Remarks at the Launch of the Ralph Bunch Societies Initiative
Secretary Condoleezza Rice
Benjamin Franklin Room
Washington, DC
October 27, 2006
SECRETARY RICE: Thank you. Thank you. It is a pleasure and an honor to be here today to perpetuate the legacy of Dr.
Ralph Bunche. It's a privilege to pay tribute to Dr. Bunche in the presence of those who knew him personally and who
continue to promote his ideals of global scholarship and peacemaking.

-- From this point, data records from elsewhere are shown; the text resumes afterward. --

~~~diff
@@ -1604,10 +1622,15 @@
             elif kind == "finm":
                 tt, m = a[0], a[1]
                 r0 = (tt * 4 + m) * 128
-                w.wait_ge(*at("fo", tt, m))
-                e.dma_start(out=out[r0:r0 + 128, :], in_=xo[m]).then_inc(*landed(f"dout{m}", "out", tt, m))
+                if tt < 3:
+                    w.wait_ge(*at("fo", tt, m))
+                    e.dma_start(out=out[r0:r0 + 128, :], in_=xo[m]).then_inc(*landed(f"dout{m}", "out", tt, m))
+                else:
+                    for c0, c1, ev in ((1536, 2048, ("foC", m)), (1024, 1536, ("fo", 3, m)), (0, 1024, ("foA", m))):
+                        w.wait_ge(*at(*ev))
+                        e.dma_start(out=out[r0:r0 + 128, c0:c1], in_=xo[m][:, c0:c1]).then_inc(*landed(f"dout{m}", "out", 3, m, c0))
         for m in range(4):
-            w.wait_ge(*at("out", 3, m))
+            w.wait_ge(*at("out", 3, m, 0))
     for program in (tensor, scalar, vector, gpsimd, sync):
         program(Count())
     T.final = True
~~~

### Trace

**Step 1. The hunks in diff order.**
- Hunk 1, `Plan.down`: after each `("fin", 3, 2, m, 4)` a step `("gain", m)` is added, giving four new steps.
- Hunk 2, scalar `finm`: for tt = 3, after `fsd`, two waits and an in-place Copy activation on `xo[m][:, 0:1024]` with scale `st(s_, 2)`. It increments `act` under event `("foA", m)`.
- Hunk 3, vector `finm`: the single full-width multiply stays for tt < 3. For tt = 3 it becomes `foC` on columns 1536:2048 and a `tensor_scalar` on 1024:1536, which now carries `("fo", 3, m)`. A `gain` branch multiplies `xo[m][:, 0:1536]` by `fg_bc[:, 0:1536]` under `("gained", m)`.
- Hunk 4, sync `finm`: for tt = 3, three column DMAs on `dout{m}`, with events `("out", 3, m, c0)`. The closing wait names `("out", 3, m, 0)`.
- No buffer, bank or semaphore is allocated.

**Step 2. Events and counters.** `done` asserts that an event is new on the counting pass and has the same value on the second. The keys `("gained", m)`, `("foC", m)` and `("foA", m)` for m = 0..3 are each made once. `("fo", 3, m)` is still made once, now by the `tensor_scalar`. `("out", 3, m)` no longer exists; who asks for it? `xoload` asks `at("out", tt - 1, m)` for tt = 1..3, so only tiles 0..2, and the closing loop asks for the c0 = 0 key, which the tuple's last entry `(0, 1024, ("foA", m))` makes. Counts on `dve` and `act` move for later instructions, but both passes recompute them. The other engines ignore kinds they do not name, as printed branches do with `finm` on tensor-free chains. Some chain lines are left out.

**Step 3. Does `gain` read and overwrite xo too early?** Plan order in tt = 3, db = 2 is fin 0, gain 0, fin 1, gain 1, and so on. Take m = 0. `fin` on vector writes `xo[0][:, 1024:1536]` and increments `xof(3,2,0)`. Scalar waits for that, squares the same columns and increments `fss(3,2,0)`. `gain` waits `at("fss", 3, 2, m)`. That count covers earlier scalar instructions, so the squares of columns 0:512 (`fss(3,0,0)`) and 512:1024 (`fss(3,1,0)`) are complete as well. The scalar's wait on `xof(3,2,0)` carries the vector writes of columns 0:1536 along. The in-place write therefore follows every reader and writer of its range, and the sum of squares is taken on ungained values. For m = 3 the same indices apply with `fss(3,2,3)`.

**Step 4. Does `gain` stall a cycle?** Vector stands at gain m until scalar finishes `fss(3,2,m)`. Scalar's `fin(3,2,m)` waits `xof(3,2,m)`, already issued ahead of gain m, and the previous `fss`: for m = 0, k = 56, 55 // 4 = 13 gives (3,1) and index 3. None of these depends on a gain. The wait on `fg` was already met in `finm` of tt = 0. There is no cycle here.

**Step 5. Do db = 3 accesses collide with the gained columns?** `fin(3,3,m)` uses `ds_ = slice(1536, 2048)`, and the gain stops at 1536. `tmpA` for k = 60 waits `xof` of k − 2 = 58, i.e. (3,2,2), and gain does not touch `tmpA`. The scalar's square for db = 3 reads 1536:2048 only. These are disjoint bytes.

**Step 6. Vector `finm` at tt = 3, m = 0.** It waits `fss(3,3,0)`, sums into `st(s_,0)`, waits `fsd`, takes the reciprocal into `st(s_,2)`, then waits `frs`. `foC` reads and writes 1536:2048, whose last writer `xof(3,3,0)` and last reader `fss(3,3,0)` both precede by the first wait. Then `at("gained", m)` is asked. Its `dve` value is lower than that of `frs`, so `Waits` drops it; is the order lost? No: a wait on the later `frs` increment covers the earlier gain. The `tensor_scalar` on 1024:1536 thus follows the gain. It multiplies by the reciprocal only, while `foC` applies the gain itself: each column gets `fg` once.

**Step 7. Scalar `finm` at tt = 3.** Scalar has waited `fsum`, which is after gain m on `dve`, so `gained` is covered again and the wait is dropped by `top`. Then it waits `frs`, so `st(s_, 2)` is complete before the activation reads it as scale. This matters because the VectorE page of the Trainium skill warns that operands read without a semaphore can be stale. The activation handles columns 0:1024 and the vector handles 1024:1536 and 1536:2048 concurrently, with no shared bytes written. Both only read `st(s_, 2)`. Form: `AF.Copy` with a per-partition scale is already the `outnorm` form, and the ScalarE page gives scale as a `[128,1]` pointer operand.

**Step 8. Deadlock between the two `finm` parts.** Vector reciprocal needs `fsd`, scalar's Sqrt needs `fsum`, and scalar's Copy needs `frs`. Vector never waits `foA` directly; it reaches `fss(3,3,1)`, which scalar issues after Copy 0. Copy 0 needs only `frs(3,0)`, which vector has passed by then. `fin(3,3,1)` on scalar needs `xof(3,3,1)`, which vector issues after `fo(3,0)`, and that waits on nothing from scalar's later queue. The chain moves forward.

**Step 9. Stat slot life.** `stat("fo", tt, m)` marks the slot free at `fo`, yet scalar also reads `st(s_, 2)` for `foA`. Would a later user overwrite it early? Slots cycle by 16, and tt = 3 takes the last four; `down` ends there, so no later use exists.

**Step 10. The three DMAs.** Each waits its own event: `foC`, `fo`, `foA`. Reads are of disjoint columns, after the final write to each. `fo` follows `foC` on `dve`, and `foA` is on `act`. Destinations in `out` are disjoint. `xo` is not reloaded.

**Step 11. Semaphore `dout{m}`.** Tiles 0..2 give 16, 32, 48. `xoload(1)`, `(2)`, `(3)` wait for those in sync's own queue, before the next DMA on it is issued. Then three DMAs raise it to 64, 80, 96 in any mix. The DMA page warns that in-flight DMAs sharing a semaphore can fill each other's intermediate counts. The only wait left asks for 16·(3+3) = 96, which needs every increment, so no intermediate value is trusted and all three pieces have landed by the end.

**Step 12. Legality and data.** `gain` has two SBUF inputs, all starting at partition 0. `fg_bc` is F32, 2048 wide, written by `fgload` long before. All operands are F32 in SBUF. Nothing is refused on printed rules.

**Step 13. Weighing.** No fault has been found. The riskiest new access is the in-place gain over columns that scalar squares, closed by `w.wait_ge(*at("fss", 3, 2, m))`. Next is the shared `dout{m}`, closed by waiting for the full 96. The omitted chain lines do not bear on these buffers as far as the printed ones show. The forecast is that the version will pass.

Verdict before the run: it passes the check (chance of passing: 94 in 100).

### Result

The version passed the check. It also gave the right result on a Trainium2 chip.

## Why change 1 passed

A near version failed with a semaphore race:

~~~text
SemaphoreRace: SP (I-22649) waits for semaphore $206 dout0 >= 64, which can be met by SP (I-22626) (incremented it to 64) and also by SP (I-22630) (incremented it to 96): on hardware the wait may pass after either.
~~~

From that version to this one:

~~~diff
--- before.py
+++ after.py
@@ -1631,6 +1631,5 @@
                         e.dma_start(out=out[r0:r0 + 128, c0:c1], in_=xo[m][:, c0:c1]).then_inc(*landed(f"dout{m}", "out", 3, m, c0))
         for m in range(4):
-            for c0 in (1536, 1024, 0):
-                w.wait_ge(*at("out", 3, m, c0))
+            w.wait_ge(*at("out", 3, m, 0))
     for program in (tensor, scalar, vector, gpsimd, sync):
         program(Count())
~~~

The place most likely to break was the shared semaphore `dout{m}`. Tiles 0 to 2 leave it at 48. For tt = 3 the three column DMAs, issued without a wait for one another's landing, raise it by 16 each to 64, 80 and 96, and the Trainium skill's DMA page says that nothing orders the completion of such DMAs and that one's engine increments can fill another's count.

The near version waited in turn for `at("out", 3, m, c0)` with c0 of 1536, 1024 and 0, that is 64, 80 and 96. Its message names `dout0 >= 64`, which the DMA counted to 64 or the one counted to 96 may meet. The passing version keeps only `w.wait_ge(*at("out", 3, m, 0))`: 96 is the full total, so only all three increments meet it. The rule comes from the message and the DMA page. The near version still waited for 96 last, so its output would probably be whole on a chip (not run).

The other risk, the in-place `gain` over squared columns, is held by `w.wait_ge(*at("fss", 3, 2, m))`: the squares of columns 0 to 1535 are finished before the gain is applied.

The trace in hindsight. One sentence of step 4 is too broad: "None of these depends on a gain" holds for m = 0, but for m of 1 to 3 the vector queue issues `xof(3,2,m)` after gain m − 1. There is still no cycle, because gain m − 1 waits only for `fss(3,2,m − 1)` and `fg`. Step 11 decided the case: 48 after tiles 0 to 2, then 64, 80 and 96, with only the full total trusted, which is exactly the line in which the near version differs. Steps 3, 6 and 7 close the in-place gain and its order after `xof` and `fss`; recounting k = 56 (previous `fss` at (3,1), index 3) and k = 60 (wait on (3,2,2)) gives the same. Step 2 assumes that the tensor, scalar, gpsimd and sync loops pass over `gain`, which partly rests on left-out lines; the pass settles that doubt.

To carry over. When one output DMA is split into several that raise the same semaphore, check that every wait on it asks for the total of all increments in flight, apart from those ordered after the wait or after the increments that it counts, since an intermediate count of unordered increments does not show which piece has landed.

I would like to recognize, in particular, his daughter Joan Bunche, who herself served many years in the United Nations;
Sir Brian Urquhart, former Under Secretary General at the United Nations and a colleague of Ralph Bunch; Dr. Benjamin
Rivlin, whose many accomplishments include a biography of Dr. Bunch; and Dr. Badi Foster, the President of the Phelps
Stokes Fund.
Ralph Bunch was a Nobel laureate, a scholar, civil rights leader, a dedicated State Department employee, and a UN civil
servant. He faithfully served his country at home and superbly represented his country abroad. From humble origins, he
broke racial barriers to become the first African American to receive a Ph.D. in Government from Harvard and the first
person of color to be awarded the Nobel Peace Prize in 1950 for his successful mediation of the 1949 Armistice between
Israel and its Arab neighbors.
Dr. Bunche's contributions to drafting the UN charter, to conflict resolution and to the advancement of civil rights and
self-determination has left a rich legacy upon which we still build today.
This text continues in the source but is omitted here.